Even more surprising is the scientists' justification of this mix of civilian and military installations, because, as they say, this "may be absolutely necessary to defend the cities". Office staff, Oslo City Hall, shopkeepers and students at Ruseløkka School in inner Oslo can therefore be used as "absolutely necessary" shields to protect our military? When did it become the duty of the civilians to defend the military? What will be left of the laws of war and the intention to protect civilian life, protection precisely from being misused as a shield?
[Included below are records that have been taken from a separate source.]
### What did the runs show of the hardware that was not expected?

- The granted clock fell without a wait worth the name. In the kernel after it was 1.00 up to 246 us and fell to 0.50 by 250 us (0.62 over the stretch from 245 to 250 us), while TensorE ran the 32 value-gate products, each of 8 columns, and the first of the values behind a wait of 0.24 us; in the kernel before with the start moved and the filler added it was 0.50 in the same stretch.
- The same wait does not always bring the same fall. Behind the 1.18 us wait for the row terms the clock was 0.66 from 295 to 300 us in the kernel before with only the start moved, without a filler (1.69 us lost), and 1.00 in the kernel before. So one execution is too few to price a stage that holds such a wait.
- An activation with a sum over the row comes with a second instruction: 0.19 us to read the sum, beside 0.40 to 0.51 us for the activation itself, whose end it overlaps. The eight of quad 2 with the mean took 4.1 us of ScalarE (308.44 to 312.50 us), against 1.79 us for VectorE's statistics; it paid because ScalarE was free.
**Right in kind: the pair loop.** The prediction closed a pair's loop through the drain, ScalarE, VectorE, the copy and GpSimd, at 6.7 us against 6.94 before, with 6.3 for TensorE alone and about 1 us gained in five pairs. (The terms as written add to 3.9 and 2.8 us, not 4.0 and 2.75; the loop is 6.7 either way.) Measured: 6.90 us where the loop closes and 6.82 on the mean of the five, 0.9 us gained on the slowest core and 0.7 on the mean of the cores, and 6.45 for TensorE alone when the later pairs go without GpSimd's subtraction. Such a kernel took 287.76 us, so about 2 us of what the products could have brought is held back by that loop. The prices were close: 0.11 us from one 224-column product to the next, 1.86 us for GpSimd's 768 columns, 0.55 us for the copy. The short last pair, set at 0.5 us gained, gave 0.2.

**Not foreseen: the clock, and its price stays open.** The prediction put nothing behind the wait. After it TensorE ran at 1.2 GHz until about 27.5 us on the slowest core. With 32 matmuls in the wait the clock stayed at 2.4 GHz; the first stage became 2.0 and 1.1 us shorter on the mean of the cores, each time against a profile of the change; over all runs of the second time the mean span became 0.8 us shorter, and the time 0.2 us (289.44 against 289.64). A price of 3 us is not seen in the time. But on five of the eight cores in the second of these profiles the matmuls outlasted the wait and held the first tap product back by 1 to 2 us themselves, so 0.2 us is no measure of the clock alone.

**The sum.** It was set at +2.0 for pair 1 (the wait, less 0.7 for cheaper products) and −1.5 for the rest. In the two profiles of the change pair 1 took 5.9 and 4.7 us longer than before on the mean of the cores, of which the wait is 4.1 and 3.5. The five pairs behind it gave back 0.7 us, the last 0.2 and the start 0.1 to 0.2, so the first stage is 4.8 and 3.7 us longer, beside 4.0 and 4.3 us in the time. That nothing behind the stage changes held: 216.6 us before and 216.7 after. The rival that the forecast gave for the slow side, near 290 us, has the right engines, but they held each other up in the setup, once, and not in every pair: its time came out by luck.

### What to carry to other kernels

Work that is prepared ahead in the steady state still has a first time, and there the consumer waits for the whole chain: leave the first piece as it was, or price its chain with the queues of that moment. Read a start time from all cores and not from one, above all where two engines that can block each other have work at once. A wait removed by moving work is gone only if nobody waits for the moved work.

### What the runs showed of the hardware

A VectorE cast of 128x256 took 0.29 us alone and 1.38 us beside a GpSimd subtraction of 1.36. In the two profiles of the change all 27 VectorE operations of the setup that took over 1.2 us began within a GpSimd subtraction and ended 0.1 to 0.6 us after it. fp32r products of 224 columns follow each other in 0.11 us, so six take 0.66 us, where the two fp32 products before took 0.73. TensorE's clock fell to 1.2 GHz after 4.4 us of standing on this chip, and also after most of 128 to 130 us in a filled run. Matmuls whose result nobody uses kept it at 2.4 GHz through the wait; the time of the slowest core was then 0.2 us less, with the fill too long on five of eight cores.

Vårt Land never makes any attempt to challenge the validity of this claim.
Baud (p. 62) gives us a key to this occurrence. After the fall of Mariupol, the world gets to see for real what kind of soldiers used the civilians as shields. CNN reports on 30 March that "a far right battalion has a key role in Ukraine's resistance. Its neo-Nazi history has been exploited by Putin". The challenge for CNN was thus that Putin "exploited" these inhuman forces, not the Nazi forces themselves. De-Nazifying Ukraine's threat to the population of Donbass has been ridiculed in the Western press and debate since Putin pointed to this as one of the goals of the military operation in February. After this, Western sources, Baud continues, "tried to downplay the significance of the neo-Nazis. The result was an extensive campaign to whitewash the militant western [Ukrainian] far right. It reached its climax towards the end of May 2022, after the Azov warriors in Mariupol had capitulated and their tattoos revealed the true nature of these forces on which Kyiv builds its power”.
Se substantially for this subarticle.